O invejável silêncio instalado na aldeia de Aveleda, incrustada no belíssimo Parque Natural de Montesinho, é interrompido a espaços pelo bater do martelo no aço. Quando as mãos de Gilberto Ferreira amanham outra tarefa, é o correr acelerado do rio Pepim que se faz ouvir. A pacatez desta povoação de Bragança ajuda o cutileiro a concentrar-se. É preciso minucioso rigor e redobrada atenção para, dominando os quatro elementos (ar, água, terra e fogo), dar corpo (e alma) a navalhas e facas totalmente artesanais. Há quem por elas pague milhares de euros. Porquê? Tem a palavra Gilberto, o “alquimista”.
De onde vem esta paixão pelas facas e pelas navalhas?

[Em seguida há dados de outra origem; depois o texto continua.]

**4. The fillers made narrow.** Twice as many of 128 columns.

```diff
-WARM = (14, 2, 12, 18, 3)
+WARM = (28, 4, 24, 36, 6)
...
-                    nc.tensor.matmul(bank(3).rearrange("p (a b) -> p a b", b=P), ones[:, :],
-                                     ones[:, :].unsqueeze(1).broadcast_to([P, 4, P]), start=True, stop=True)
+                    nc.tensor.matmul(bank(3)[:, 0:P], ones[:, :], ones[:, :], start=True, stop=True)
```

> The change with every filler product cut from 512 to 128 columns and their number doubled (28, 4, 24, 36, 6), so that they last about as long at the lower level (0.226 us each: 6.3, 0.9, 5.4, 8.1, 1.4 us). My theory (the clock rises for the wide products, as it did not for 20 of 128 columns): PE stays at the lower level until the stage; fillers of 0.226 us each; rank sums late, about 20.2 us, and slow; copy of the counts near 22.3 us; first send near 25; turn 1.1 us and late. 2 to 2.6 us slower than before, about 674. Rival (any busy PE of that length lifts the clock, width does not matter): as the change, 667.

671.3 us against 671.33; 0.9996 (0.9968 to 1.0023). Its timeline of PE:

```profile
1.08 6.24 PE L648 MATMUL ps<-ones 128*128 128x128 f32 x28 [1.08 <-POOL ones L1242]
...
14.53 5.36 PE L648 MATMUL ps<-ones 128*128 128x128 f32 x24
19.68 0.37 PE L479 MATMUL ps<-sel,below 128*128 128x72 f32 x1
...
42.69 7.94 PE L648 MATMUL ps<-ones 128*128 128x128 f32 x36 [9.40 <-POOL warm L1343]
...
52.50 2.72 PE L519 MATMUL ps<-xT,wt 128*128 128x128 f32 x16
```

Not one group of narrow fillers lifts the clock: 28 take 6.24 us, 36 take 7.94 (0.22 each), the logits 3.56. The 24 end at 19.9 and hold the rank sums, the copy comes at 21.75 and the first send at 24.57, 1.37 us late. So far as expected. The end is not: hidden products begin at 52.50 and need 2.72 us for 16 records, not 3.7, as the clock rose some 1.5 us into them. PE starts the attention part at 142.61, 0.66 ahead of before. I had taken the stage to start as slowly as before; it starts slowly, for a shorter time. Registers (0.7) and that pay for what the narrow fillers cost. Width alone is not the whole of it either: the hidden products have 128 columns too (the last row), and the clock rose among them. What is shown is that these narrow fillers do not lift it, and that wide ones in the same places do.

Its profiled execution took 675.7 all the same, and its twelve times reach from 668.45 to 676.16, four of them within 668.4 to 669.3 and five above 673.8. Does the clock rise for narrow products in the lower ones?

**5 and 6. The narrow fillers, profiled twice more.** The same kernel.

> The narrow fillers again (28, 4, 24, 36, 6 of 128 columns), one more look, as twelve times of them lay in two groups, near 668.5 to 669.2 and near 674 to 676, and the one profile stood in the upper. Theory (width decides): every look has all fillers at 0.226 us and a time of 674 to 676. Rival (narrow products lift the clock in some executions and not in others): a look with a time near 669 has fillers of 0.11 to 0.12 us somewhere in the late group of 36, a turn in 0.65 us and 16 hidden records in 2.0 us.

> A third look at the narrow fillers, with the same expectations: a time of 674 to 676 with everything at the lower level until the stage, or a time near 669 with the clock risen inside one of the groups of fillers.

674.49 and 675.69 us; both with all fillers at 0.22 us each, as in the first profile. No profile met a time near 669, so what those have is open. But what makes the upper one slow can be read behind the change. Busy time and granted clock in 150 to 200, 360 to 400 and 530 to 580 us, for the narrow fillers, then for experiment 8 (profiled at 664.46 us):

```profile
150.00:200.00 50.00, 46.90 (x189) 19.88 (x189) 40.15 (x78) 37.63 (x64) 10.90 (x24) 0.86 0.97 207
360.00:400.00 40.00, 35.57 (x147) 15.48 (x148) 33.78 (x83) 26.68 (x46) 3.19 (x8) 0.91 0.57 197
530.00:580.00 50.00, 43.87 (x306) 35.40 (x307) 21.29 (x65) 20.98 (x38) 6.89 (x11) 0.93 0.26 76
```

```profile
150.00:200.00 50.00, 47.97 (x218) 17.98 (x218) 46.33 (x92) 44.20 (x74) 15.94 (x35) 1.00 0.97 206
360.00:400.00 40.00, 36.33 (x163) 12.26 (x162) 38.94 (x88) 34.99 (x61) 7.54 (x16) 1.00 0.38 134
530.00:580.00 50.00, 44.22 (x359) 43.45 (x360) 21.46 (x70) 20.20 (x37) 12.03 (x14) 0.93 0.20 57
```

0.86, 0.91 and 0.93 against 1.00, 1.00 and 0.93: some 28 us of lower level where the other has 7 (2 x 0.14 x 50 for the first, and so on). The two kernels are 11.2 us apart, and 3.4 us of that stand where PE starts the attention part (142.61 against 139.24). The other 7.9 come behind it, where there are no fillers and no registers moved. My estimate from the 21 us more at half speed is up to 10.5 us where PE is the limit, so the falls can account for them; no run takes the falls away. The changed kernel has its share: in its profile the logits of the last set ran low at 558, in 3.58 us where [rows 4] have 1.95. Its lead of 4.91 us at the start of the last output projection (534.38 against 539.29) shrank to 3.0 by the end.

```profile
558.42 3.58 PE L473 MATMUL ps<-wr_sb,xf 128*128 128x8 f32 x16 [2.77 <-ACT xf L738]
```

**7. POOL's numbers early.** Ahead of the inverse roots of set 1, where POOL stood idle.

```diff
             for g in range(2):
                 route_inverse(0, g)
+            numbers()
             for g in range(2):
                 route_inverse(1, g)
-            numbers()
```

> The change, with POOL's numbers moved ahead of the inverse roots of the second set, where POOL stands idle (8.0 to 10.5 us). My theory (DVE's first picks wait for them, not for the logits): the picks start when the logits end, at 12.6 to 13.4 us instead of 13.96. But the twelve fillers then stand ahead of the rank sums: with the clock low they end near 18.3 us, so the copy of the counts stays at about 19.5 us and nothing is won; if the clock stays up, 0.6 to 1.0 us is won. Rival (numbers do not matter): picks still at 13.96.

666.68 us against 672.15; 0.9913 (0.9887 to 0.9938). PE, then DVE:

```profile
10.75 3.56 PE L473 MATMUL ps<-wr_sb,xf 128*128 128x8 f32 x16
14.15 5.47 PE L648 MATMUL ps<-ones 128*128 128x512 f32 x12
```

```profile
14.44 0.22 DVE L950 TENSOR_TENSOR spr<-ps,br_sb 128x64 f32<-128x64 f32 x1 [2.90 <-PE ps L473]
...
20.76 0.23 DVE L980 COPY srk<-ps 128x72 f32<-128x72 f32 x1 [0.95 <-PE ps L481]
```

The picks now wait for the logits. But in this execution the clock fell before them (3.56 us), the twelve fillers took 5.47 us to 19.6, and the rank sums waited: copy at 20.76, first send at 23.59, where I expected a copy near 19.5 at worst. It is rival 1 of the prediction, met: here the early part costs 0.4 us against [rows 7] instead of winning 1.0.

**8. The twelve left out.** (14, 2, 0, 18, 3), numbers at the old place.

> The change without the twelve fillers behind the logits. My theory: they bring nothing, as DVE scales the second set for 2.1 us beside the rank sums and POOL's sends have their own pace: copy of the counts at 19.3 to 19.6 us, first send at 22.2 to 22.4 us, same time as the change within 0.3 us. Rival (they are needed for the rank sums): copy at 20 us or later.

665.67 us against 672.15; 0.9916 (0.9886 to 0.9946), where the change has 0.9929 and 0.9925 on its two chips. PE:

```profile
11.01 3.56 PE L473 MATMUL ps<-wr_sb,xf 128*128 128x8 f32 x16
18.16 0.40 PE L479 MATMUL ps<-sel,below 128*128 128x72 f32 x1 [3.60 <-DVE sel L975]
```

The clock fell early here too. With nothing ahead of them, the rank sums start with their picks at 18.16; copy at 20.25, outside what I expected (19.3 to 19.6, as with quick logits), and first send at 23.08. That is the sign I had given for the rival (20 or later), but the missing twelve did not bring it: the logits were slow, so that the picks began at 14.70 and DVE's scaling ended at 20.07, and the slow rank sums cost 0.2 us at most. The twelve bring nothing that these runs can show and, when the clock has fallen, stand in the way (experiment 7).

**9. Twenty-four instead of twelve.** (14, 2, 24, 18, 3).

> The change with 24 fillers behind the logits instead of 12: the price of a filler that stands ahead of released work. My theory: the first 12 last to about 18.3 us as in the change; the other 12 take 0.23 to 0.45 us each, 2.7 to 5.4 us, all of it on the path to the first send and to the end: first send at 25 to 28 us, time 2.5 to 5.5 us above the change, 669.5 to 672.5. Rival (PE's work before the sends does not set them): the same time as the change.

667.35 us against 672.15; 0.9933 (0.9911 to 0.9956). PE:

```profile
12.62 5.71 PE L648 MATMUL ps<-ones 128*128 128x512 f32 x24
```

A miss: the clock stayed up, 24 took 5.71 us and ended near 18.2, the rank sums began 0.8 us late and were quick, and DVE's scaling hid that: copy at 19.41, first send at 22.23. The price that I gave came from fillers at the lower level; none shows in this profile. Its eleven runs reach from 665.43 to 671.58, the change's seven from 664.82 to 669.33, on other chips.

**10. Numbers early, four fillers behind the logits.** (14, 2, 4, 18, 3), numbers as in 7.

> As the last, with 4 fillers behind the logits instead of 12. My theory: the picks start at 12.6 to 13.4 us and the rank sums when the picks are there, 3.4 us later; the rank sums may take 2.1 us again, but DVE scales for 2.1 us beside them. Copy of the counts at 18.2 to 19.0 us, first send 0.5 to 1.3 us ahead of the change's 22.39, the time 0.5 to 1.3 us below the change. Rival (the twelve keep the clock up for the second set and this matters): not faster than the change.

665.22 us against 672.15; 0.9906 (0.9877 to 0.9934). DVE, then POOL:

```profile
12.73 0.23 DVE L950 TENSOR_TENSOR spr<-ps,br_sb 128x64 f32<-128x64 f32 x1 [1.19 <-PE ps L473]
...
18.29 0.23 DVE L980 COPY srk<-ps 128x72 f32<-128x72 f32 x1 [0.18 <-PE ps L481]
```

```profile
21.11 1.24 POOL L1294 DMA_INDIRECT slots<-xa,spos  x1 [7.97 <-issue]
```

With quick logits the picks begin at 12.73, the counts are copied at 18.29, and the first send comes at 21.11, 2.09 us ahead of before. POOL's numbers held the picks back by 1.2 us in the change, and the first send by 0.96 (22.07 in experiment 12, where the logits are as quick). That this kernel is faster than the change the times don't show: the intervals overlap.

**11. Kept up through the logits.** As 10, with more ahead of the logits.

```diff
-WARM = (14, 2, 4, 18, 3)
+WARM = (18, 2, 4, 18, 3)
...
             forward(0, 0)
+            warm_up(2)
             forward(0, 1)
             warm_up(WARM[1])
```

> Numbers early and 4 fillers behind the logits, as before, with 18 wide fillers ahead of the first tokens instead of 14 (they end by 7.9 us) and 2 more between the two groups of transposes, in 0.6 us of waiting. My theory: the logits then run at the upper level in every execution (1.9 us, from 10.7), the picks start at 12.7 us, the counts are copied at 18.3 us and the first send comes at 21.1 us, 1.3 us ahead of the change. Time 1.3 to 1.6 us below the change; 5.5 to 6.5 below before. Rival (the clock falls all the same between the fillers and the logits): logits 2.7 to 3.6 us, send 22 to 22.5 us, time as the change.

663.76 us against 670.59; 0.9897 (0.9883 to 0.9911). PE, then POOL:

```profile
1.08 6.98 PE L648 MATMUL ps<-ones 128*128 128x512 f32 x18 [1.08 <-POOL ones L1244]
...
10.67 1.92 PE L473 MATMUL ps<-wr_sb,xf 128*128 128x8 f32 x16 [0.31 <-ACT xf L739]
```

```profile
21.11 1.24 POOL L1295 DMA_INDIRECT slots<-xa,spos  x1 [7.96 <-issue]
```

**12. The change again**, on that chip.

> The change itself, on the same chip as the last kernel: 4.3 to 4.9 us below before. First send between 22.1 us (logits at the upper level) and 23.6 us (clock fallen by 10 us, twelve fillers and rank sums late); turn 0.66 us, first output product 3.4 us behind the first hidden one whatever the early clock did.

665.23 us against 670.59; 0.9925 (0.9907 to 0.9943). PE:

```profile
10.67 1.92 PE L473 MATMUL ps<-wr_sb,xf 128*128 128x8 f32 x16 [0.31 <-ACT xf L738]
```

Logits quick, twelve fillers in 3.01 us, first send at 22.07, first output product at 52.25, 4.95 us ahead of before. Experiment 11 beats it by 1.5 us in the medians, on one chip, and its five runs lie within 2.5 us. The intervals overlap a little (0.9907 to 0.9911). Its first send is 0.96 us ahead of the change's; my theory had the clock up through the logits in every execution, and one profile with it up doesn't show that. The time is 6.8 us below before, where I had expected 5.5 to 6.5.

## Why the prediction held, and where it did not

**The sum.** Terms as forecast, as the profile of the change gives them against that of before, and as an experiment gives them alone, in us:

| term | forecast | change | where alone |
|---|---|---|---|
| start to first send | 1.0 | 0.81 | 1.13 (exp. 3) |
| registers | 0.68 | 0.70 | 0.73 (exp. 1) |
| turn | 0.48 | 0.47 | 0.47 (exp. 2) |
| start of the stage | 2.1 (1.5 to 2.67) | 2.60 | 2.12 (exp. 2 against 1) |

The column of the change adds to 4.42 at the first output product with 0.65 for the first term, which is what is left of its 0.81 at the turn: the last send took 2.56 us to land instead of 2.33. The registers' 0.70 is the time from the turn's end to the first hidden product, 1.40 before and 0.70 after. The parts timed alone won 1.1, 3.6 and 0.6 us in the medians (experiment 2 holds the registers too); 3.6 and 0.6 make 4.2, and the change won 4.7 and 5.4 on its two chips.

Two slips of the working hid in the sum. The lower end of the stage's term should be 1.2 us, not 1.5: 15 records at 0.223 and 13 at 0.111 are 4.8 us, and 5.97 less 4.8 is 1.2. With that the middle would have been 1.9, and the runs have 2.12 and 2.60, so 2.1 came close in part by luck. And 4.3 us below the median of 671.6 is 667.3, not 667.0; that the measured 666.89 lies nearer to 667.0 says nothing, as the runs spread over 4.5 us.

Um transmontano tem que andar sempre com a navalhinha na mão. Comecei a comprá-las, para coleção, desde muito novo. Surgiu-me a ideia de as querer fazer com as minhas próprias mãos. Tentei uma vez ou duas, mas a coisa não me saía bem. Fui desistindo, mas chegou um momento em que disse: tenho que ser capaz! E fui!
Fez alguma formação, ou foi sempre aprendendo por moto próprio?

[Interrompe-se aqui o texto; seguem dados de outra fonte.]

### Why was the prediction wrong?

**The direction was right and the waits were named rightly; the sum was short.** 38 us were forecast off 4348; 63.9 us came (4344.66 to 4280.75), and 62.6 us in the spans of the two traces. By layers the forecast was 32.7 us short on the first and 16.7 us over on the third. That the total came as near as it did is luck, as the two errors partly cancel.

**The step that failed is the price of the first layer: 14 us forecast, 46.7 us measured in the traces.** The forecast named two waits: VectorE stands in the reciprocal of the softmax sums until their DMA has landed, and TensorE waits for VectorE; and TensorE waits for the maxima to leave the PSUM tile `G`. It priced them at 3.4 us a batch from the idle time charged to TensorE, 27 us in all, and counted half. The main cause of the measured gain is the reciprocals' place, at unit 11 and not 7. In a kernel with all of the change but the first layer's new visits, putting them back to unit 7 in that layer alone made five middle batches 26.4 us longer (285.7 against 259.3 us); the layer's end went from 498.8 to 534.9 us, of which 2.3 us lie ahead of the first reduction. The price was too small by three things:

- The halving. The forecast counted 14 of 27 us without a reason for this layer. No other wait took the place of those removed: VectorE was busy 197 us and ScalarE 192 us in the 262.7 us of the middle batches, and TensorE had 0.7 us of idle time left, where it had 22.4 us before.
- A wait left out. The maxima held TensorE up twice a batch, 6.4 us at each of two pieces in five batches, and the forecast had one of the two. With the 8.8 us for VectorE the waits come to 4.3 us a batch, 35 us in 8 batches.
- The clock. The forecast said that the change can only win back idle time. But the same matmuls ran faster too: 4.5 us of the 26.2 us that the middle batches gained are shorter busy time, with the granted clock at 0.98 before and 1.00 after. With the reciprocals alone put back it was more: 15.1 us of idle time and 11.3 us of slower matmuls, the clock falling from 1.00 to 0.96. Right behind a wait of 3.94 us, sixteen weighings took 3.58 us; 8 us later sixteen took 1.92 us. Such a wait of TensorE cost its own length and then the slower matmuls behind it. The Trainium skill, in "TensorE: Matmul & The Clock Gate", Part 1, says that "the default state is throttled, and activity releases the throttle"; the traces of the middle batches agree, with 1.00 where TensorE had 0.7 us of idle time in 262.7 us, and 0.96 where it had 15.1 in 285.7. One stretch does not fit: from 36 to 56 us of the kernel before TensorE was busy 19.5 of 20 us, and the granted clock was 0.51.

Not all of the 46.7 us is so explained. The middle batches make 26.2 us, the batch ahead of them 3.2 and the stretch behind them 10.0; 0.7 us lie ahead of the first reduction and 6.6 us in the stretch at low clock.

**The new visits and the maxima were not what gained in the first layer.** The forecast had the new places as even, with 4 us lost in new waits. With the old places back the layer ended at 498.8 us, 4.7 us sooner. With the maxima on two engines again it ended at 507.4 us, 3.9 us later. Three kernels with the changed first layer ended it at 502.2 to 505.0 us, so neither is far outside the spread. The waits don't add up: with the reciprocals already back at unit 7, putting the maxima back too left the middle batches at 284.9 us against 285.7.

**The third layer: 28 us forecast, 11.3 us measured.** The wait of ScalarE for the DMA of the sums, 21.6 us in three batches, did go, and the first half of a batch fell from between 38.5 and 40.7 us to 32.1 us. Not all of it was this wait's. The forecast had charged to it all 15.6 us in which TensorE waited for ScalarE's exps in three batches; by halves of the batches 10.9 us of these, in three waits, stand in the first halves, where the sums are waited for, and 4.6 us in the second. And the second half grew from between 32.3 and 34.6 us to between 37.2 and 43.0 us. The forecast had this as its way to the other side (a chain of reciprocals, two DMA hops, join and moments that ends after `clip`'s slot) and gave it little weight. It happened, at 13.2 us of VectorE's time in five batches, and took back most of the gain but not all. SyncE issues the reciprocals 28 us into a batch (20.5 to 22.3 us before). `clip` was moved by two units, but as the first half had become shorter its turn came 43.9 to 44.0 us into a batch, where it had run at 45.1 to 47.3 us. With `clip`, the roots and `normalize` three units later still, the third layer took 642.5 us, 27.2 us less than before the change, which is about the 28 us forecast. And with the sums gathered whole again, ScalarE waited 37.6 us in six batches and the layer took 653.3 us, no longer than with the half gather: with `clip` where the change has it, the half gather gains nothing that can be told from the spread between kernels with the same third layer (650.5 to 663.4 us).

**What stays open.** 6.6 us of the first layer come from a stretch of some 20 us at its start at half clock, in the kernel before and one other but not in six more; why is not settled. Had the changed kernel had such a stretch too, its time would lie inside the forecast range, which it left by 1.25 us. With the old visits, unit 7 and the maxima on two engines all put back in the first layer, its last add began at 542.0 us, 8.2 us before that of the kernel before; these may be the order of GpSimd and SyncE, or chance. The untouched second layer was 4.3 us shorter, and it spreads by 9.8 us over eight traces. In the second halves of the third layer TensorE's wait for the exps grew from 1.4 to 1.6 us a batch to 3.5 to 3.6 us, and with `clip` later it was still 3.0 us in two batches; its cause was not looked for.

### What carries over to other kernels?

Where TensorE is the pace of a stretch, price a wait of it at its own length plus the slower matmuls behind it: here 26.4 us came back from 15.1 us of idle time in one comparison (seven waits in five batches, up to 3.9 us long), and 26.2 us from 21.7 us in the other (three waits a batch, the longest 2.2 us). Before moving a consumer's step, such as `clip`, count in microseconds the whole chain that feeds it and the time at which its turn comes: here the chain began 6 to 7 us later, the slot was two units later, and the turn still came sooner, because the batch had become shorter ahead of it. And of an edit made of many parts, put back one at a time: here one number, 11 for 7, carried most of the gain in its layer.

Nunca fiz qualquer formação. Aprendi a cutelaria testando e errando. Estraguei muito até chegar onde queria, mas valeu a pena estragar. Fiquei a conhecer todas as áreas, das madeiras aos aços.
Costuma dizer que um transmontano precisa sempre de uma navalha para cortar o presunto e que, para si, andar sem navalha é como andar sem telemóvel.
[Risos] É isso mesmo! Uso a navalha para tudo: fatiar o pão, cortar um baraço, descascar uma maçã.
Tem que dominar bem os quatros elementos da Natureza para fazer o seu trabalho: o fogo e a água para domar o aço, o ar para aquecer o carvão e a terra para o fazer. É assim uma espécie de alquimista.
[Risos] Nunca tinha pensado nisso, mas é verdade. Tenho colegas que não conseguem trabalhar se não tiverem uma oficina cuja montagem custa um milhão de euros. A mim basta-me um martelo, uma rebarbadeira e uma forja.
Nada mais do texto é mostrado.